Wednesday 2 March 2016

'Just' a mum?

The Kraken: plotting world domination


'I'm not just a mum, I'm me too, and I was me long before I became a mum. I love my kids more than anything in the world, but as I lie here next to my sleeping child, I'm crying because I feel like a shitty mum for missing my old self.'

I'm paraphrasing here, but this is something I read in the last week on Facebook. It struck a chord to the extent that I replied, commenting how I often felt the same, hoping to make the author of the post feel less isolated. But instead, this happened.

'I know someone who'd give anything to be 'just a mum'.'

A reply from someone else - and it made me feel really angry. What followed were some very carefully chosen words from both myself and several others in defence of the original author, but at the time I couldn't quite nail exactly why it upset me so much.

Some days later I think I know why, and because I'm a pedantic weirdo I'm going to list it out.

1. By saying you're not 'just a mum' does not mean you don't love your child(ren). And it doesn't mean you wish you weren't a mum, or that others who're full-time, stay at home mums are lesser human beings. It means that some people enjoy doing a variety of things, and although being a mum is very time-consuming, fantastic, challenging, joyful, surprising and exciting thing - it's not necessarily the only thing some women want to do/be. AND THAT IS OKAY.

2. Before I had the Kraken, I would've given anything to be a mum too. It wasn't a straight-forward path for me to have him, so I know the struggle and heartache that can accompany the journey to having a baby. But the fact that many women struggle to have a baby doesn't mean that once you do, you can't miss your old self and life. They are two separate things.

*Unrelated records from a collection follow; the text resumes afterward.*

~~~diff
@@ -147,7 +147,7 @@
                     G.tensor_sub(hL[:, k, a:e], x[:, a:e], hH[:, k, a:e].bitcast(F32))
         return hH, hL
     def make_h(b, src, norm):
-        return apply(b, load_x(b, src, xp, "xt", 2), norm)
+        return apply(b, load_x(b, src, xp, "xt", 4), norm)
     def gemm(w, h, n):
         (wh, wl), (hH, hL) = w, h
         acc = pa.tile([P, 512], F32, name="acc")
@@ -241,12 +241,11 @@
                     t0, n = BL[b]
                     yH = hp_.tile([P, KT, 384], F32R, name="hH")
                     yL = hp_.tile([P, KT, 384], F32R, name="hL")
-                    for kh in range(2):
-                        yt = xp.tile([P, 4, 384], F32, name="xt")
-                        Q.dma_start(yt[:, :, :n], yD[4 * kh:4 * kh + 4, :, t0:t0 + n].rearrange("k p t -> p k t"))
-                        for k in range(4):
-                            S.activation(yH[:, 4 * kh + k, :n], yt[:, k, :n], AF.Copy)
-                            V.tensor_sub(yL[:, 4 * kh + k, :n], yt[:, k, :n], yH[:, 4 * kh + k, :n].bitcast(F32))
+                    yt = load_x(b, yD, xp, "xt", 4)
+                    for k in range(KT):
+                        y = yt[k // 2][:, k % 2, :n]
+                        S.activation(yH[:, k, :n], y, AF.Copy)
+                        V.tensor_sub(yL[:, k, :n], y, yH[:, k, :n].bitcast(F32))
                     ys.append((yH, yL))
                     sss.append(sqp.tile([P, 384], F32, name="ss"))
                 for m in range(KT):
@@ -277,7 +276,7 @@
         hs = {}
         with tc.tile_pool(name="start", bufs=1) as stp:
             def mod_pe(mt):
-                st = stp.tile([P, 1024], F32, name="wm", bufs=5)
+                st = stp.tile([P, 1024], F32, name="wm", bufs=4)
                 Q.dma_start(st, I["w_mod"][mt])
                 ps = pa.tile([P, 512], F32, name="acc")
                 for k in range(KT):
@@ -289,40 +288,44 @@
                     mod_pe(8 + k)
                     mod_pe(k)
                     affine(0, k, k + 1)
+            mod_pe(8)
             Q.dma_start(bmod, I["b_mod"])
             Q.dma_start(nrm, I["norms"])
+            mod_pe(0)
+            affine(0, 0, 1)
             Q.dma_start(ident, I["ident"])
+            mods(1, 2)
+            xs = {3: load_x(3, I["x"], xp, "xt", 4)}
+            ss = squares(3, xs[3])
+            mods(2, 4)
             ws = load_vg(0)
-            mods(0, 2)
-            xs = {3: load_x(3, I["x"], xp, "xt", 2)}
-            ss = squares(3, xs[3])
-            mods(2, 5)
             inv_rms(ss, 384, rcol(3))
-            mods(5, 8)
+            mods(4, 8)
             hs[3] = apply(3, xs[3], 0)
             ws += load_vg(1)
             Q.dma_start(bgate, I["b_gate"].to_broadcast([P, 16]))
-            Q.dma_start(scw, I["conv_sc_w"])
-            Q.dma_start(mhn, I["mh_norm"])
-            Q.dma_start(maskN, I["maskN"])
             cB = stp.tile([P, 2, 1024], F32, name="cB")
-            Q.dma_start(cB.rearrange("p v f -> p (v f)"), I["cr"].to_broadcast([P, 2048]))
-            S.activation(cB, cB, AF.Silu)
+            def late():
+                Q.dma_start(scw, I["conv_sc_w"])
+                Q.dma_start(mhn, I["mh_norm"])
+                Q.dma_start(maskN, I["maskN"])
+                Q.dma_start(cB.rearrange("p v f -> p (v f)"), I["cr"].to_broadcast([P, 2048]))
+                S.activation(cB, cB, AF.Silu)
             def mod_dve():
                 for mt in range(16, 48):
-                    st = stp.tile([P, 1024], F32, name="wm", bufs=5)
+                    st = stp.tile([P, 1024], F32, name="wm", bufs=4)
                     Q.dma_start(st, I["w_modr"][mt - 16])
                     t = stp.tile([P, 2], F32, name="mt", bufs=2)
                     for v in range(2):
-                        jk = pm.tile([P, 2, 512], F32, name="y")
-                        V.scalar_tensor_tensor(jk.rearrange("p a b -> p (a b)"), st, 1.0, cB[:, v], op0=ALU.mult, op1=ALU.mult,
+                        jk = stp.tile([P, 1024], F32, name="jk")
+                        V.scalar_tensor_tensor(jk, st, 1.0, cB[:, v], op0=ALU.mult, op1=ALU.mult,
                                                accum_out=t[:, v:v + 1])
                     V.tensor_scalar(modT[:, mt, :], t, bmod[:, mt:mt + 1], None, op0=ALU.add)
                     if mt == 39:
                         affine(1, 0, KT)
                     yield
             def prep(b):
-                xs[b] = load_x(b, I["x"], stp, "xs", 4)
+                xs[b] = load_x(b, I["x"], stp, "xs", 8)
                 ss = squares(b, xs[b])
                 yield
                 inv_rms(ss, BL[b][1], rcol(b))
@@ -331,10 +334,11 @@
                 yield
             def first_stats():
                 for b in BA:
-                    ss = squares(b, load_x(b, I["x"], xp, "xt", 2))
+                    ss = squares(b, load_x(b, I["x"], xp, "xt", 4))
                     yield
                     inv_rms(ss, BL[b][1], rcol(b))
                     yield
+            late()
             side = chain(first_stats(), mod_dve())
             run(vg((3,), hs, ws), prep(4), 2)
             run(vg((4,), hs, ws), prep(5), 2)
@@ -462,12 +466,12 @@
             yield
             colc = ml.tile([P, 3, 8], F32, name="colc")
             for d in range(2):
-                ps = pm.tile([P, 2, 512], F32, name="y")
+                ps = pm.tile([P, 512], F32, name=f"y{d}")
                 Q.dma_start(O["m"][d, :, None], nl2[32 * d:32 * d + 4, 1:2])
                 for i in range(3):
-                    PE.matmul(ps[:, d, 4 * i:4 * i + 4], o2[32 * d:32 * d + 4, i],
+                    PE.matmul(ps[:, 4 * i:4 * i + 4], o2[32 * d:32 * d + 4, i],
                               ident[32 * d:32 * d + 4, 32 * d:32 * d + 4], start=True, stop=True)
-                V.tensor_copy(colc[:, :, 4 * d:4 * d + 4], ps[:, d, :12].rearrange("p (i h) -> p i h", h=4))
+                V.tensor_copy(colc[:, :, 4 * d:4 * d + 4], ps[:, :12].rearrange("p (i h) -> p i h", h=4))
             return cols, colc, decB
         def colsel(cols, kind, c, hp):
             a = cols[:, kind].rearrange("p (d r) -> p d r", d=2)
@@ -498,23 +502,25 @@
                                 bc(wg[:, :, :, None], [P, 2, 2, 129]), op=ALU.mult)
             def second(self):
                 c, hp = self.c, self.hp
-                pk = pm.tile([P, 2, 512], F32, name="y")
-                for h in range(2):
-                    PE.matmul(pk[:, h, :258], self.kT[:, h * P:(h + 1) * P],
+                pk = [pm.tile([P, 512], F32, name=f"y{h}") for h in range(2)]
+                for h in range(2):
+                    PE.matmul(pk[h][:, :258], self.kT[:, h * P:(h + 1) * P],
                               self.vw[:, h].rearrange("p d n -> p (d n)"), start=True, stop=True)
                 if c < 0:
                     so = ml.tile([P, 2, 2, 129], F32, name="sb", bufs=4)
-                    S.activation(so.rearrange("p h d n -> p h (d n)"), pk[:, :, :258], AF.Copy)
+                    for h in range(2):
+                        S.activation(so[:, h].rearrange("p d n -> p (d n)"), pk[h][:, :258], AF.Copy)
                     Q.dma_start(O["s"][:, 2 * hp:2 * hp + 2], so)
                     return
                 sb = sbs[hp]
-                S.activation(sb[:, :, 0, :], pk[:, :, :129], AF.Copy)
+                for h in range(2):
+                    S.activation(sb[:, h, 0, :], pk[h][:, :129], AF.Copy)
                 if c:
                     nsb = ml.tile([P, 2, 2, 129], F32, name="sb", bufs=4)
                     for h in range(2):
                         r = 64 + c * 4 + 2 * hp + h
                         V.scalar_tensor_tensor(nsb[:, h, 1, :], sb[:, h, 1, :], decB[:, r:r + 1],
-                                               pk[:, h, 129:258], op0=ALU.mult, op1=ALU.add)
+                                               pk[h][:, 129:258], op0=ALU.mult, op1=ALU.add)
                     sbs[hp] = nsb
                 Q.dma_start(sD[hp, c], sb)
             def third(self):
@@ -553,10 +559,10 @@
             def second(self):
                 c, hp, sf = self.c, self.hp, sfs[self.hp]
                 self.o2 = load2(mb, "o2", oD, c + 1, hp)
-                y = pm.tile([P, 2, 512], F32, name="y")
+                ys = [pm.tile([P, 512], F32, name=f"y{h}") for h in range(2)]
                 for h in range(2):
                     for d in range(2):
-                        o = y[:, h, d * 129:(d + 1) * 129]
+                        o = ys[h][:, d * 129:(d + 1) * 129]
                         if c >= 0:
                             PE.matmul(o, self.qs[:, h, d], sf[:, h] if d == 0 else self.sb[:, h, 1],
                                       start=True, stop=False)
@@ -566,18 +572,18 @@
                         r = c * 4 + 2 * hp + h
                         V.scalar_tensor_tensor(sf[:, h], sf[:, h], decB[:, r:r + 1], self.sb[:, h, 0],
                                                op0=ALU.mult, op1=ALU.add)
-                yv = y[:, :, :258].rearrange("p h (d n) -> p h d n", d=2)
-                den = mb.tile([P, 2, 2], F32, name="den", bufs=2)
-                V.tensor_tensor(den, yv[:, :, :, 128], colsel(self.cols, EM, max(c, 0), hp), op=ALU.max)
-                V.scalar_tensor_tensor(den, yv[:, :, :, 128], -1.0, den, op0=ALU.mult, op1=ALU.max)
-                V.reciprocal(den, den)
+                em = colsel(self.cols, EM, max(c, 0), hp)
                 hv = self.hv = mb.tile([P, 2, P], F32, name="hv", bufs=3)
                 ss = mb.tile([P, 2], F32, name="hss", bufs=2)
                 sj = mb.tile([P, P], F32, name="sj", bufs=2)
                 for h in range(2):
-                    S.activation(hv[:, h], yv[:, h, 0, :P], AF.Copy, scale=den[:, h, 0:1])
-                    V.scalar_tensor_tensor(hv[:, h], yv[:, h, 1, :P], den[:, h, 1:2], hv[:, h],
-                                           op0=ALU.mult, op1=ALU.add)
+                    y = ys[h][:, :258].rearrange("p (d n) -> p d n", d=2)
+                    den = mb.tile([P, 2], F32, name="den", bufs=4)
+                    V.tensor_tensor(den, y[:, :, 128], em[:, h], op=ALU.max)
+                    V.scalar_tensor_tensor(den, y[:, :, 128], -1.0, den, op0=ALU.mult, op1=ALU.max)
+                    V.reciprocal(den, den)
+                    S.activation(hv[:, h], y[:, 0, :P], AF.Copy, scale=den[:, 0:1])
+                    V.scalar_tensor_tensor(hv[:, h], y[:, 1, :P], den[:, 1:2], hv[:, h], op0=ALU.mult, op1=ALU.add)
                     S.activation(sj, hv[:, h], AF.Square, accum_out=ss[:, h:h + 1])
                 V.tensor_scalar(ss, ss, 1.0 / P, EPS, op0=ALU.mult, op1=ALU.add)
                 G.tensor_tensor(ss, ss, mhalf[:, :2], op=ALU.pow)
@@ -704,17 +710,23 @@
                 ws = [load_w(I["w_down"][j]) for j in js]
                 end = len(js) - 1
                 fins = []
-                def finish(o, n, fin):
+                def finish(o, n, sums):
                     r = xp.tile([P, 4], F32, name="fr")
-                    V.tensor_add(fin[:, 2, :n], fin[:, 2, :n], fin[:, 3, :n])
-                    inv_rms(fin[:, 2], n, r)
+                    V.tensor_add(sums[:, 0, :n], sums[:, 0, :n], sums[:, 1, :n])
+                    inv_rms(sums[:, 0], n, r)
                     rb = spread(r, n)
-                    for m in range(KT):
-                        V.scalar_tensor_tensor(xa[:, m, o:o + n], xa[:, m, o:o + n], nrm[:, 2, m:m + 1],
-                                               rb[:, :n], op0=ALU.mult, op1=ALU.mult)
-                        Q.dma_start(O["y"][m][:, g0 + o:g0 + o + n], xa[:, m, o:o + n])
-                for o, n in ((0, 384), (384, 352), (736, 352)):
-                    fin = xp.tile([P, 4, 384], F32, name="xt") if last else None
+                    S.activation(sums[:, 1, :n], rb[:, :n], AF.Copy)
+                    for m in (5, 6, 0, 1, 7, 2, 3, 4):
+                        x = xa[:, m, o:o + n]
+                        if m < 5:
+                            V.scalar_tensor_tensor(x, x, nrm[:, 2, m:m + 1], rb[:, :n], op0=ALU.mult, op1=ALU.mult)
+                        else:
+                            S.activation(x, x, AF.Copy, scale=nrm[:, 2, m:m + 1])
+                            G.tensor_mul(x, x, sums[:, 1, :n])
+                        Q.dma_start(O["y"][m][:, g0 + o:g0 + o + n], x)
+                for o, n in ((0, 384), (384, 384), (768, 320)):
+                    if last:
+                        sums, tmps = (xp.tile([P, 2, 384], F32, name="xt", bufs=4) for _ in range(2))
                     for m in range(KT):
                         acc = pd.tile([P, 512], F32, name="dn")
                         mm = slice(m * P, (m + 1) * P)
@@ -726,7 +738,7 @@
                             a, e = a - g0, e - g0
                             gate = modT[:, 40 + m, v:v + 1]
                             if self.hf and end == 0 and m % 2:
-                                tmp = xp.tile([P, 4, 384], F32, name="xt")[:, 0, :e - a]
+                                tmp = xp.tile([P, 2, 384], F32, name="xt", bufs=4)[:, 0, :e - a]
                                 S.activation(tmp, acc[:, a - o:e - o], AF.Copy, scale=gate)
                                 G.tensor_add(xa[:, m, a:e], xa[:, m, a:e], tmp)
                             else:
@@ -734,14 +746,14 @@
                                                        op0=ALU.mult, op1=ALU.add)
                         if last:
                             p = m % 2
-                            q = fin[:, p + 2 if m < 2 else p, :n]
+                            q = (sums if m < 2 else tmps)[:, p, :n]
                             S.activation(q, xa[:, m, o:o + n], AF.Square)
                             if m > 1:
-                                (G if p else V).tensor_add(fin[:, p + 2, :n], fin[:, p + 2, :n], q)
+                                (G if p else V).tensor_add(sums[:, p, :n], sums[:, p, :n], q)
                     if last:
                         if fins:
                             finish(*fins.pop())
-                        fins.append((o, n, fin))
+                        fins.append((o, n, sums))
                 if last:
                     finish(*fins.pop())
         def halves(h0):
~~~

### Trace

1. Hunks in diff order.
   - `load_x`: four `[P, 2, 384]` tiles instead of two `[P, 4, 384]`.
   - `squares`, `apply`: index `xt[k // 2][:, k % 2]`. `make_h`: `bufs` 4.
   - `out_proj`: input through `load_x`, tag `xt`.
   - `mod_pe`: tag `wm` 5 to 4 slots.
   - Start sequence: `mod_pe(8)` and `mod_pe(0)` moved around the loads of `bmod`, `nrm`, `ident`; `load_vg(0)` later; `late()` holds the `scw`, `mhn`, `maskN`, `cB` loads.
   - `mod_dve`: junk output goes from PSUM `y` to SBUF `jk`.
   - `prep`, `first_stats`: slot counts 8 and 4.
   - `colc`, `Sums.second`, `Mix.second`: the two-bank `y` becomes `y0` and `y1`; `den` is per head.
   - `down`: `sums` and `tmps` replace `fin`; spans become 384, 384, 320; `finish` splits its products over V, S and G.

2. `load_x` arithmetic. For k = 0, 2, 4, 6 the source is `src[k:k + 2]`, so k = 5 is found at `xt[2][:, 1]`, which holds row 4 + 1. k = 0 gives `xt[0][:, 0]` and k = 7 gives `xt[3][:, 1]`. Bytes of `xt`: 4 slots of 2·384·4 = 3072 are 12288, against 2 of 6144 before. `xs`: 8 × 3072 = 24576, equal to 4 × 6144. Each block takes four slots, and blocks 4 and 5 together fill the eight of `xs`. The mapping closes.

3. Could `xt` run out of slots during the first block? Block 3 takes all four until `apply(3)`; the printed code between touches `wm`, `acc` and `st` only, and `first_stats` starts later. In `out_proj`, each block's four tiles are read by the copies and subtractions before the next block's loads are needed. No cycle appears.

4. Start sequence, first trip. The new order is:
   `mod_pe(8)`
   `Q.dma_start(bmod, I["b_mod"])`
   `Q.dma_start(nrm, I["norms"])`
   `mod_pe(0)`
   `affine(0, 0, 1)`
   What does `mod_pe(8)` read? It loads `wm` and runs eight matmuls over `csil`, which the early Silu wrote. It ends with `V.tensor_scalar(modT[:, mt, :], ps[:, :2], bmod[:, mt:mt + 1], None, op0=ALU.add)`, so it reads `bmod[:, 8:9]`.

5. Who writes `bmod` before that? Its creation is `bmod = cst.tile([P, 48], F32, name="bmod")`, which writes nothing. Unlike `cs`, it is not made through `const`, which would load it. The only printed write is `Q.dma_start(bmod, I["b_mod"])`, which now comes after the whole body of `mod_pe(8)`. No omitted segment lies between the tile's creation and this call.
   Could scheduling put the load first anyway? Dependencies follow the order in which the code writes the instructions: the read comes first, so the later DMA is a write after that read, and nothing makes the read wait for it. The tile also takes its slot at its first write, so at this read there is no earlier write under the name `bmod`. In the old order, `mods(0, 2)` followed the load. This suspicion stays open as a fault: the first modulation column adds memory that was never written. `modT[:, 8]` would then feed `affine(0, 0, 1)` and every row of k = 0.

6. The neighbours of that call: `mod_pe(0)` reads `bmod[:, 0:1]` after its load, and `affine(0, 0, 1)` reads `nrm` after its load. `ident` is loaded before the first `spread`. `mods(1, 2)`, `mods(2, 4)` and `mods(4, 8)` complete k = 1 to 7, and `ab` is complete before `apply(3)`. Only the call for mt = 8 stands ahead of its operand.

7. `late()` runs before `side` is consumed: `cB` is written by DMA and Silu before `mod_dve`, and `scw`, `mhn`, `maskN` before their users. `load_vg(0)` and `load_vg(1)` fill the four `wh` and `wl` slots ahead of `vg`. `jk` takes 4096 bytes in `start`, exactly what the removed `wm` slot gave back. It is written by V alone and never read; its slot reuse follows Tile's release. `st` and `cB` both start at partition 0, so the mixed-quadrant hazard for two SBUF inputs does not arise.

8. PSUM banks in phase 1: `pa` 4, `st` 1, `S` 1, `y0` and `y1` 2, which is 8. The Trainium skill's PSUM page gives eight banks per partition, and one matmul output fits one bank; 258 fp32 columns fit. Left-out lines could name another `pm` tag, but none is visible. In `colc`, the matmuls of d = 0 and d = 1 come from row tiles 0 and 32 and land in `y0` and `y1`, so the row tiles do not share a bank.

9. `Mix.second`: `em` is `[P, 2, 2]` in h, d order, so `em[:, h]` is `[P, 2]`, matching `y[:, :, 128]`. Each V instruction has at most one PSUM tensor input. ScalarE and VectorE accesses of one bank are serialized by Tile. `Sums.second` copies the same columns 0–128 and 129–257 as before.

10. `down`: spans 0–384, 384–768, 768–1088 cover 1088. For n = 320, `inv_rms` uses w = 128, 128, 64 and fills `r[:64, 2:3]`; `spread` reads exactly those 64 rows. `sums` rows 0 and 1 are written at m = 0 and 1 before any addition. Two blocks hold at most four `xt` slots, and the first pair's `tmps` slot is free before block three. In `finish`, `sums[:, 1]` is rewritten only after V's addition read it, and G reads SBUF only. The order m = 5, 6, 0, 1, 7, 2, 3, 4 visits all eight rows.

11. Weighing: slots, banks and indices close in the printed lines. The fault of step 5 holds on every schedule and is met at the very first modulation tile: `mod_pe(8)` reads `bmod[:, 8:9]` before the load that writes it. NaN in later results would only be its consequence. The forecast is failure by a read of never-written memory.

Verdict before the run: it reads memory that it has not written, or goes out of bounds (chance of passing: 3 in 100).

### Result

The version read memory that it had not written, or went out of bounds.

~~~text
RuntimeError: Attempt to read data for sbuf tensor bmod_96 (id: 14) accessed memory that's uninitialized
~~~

3. I miss my old self too. Badly, some days. So badly that I sometimes wonder if I'm developing post-natal depression, or whether I should see a doctor. But the feeling always passes and I 'm happy and fine again, and put it down to the highs and lows of finding my feet in this new world. It's just such an odd world, and a small one sometimes, especially when the highlight of your day is a walk to the nearest supermarket. And you don't really need anything, except just to leave the house.

I guess the crux of it is that I don't have to justify wanting to do more than just be a mum to the Kraken. He totally and utterly fills my heart and hands, but my head needs more. The truth is, I love my job too - I work in publishing, and the ridiculously hectic and mentally stimulating environment keeps every single neurone busy, every second of the working day. And I love the people I work with, I've never had so many genuine friendships with lovely, brilliant people that I now miss dearly.

But would I swap back to my old life? Never. I mean, I'd love to fit back into the wardrobe of my old life, but not if it meant not having the Kraken. Take a look at that little face. Enough said.

So no, I'm not 'just a mum', I'm dozens of other things too. And that's just dandy.